Intuition, collaboration, and empathy are all generated within the prefrontal cortex. So are many other cognitive skills that need an innate ability to read a situation and respond.
That extra blood flow most likely came from our primal role as the family unit’s manager, bearer and protector. Our brains have coordinated many moving parts for millennia and adapted accordingly.
And yes, I will qualify the above by saying these are sweeping generalisations and men are brilliant too.
Phew.
Next.
Your superpower is waiting
Your passion for what-if questions is a superpower because it enables you to pre-empt flow-on effects. That foresight enables you to influence the future.
When you foresee positive consequences, you can pre-configure actions to maximise the benefits. When the consequences ahead are negative, you can divert onto a new path.
That adds up to a ton of personal power and productivity.
In fact, it adds up so much that some people, who are not so great at the what-if-ing, feel intimidated by it.
Let’s take the witch hunts of the fifteenth and sixteenth century as a case in point.
Eighty per cent of witches killed during that era were women over the age of 40 years.
Older, wise women are, apparently, very scary because of their special knowing and foresight.
Before the witch hunts, society revered their abilities, but those who felt intimidated set about destroying that.
The second voice in your head came into existence during those gender-fearing epochs.
It took around 100 years, but society managed to program women to fear and loath their what-if-ing.

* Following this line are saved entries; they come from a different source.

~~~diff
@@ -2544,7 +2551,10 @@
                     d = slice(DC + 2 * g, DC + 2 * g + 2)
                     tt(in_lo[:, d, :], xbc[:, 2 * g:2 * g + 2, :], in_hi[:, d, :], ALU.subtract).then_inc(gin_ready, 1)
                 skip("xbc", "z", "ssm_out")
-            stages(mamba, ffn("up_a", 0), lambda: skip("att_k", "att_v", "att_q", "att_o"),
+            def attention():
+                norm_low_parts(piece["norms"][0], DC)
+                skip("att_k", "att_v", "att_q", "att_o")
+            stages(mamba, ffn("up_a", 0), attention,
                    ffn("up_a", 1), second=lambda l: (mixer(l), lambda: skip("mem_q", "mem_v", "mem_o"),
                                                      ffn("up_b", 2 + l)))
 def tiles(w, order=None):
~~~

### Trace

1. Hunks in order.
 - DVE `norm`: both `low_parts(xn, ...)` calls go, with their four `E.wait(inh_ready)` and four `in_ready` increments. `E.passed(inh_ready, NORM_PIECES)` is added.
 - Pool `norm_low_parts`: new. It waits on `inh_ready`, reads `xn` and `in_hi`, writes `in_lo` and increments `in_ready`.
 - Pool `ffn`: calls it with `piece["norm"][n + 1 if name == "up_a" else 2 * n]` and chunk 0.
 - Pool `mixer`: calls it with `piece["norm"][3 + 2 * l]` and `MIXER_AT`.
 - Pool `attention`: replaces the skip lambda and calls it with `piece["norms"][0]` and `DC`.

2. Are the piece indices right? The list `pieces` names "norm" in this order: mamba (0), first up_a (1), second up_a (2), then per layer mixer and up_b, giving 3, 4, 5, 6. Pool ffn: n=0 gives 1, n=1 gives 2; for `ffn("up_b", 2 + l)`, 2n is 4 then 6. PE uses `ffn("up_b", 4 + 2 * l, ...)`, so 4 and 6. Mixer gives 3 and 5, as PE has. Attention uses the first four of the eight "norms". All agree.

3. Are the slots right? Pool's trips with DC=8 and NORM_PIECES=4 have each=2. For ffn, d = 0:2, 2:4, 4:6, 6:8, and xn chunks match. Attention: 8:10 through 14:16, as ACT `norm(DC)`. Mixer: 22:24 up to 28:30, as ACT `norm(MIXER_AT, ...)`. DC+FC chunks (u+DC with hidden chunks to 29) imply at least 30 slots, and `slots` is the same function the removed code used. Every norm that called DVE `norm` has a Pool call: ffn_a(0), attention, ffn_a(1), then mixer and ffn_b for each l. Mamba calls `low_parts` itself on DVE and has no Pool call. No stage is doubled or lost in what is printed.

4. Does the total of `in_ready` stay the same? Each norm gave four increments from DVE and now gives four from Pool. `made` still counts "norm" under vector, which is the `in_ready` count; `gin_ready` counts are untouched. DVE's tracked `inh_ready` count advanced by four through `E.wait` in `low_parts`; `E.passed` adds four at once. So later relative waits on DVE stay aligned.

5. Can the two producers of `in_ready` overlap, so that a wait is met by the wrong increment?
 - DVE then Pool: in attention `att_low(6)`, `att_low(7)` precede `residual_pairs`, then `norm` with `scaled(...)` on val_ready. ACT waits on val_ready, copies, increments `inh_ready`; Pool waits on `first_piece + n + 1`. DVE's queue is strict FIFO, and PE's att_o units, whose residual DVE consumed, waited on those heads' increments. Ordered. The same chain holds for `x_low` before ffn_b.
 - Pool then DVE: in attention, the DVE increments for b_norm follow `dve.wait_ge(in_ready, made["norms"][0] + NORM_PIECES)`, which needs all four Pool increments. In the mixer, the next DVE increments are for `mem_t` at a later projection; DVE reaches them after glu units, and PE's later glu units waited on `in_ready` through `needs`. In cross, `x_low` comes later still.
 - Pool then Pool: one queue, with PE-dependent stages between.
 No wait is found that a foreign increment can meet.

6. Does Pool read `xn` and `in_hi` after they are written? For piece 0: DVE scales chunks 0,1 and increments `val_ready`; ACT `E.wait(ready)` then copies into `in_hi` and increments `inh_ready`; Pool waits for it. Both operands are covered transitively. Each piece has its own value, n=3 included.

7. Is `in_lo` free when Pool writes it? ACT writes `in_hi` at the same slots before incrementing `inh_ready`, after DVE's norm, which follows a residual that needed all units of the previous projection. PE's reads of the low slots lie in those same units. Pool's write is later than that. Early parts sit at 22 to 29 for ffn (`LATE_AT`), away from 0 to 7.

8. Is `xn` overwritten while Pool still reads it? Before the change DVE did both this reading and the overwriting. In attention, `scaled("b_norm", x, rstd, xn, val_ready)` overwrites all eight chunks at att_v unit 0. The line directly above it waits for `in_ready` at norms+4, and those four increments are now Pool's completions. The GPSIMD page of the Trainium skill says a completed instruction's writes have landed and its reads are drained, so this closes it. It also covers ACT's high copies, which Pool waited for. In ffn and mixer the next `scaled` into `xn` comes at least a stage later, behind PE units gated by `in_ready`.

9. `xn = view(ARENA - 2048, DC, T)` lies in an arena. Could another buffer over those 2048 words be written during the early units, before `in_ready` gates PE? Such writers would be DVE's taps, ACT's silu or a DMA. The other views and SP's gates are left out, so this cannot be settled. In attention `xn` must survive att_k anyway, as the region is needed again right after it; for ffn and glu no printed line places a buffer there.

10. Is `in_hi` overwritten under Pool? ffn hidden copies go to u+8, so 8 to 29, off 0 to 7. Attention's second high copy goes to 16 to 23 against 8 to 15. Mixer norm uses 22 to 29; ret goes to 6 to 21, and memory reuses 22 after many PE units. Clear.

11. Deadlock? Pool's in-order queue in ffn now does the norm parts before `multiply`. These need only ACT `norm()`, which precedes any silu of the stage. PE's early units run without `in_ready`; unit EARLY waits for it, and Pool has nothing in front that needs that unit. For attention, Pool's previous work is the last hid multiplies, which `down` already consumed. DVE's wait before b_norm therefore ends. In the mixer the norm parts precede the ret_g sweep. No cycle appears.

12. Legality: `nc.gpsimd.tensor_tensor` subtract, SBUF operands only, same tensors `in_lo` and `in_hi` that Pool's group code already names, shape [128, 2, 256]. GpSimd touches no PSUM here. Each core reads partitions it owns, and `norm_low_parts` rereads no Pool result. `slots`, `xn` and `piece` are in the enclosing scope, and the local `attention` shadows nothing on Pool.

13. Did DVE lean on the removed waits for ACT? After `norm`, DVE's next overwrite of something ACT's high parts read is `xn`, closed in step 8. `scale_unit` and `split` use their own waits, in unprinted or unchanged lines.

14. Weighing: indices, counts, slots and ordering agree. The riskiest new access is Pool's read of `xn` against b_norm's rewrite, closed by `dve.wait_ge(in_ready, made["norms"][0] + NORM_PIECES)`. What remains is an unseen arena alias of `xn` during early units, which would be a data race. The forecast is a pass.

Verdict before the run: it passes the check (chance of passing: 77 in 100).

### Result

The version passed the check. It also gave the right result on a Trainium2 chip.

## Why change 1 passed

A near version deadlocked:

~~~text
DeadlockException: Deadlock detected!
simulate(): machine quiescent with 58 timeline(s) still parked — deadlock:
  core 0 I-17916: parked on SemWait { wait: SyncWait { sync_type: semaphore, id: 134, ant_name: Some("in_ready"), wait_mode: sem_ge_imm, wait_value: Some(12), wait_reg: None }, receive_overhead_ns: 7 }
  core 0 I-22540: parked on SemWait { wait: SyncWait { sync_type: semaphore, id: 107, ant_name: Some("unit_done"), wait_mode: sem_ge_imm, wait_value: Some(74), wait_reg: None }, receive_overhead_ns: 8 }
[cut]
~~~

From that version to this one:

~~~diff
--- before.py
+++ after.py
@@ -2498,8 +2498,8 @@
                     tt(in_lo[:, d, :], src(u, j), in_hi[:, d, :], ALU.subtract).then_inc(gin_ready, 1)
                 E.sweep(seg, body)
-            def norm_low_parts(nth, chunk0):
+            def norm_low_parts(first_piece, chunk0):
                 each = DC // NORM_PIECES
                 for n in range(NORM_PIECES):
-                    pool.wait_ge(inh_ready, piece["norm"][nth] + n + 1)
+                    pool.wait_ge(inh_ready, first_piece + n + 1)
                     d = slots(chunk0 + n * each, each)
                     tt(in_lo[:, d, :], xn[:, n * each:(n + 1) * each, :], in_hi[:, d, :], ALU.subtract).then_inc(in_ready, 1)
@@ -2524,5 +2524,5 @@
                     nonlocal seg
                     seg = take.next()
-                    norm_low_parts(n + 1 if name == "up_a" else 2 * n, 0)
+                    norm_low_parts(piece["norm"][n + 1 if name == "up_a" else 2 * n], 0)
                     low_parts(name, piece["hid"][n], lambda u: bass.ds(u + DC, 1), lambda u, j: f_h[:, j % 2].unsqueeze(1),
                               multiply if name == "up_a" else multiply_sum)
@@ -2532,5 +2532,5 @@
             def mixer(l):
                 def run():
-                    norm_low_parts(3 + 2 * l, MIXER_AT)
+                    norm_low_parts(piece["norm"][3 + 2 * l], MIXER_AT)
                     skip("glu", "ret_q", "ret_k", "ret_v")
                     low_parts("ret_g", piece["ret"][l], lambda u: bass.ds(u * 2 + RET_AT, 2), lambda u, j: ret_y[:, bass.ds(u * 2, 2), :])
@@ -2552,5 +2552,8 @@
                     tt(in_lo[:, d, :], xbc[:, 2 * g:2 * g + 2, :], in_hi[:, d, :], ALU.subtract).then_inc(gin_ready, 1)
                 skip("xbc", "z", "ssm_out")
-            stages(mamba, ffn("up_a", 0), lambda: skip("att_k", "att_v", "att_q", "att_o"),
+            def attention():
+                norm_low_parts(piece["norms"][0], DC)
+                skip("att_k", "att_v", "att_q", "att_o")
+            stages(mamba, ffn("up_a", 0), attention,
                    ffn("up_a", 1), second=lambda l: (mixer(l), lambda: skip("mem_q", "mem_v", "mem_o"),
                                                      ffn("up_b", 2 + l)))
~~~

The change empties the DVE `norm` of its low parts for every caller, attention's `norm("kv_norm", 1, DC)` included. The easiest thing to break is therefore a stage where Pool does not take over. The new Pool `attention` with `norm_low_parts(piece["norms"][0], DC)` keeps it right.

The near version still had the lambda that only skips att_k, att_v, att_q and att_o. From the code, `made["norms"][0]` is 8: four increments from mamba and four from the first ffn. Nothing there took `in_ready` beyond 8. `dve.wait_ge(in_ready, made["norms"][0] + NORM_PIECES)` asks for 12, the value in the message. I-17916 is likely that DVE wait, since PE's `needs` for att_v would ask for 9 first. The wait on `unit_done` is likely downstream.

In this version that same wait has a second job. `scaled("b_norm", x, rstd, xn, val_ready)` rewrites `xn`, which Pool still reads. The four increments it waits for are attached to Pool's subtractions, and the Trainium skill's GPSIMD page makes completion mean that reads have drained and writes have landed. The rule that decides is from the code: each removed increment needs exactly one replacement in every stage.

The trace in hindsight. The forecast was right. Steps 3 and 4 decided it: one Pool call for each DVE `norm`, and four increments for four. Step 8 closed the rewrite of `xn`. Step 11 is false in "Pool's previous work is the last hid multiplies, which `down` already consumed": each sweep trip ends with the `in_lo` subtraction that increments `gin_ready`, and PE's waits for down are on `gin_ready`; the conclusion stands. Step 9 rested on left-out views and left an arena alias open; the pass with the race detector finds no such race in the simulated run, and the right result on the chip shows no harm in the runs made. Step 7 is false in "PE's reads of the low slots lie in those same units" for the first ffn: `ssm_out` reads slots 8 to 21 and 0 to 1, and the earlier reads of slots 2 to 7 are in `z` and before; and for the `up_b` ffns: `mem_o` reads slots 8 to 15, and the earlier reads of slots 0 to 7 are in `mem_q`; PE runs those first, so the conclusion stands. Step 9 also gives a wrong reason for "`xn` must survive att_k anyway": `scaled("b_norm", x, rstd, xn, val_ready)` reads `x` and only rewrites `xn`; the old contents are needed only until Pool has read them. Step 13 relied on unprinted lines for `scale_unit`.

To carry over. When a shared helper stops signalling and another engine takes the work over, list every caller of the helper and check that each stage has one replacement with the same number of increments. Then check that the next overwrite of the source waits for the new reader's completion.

After all, it’s easier to control a large population if they do the suppressing themselves.
I respect their creativity.
But, oh well, time to trash it.
Liberate your inner witch
That heading will not win me any brownie points with Google’s search engine.
If the question has popped into your mind, I’m not advocating heresy.
My inner witch is like the Good Witch of the North meets Hermione Granger.
I’m mostly pleasant, clever, prone to the occasional screw-up and passionate about social justice. With that said, if you cross my personal boundaries, I will turn you into a toad.
The personality of your inner witch is up to you. Choose wisely.
Your confidence, intuition and productivity will exponentially blossom if you stop the negative chatter and utilise the insights from the what-if-ing.
For example…
What if I’m not good enough? OR What if I fail?
Those are outstanding questions because it’s essential to consider the ramifications of falling short.
In a life-and-death situation, it’s best to work through the consequences and address the risks ahead of time. Running into such a situation without prior preparation is reckless and stupid. You and I don’t do stupid.
Whereas if you’re heading out for painting and a glass of bubbly with the girls, the consequences are, well, inconsequential. The upside of the good times will far outweigh the awkward discovery that you’re not Frida Kahlo.
Can you see how this game gets played?
Let me give you another example.
What if I get hurt?
A great question to ask if, say, you’re planning to try a physical activity for the first time. I wish more people would ask it, especially when heading out into the wilderness.
It leads to other fantastic questions.
- Is the threat of getting hurt real? Yes.
- What are common ways people get hurt? They get lost, fall over, get bitten, or dehydrate.
- How can I reduce the risk of that happening? I can talk to experienced people and/or travel with them, learn first aid and take a first aid kit. Also, I can take a satellite phone or EPIRB.
- How will I respond if the risk becomes a reality? Stay in place. Apply first aid. If the situation is life-threatening, activate the EPIRB.
You get the drift.
Respect your what-if-ing, respond with intelligent answers, and don’t let anyone throw you off your game.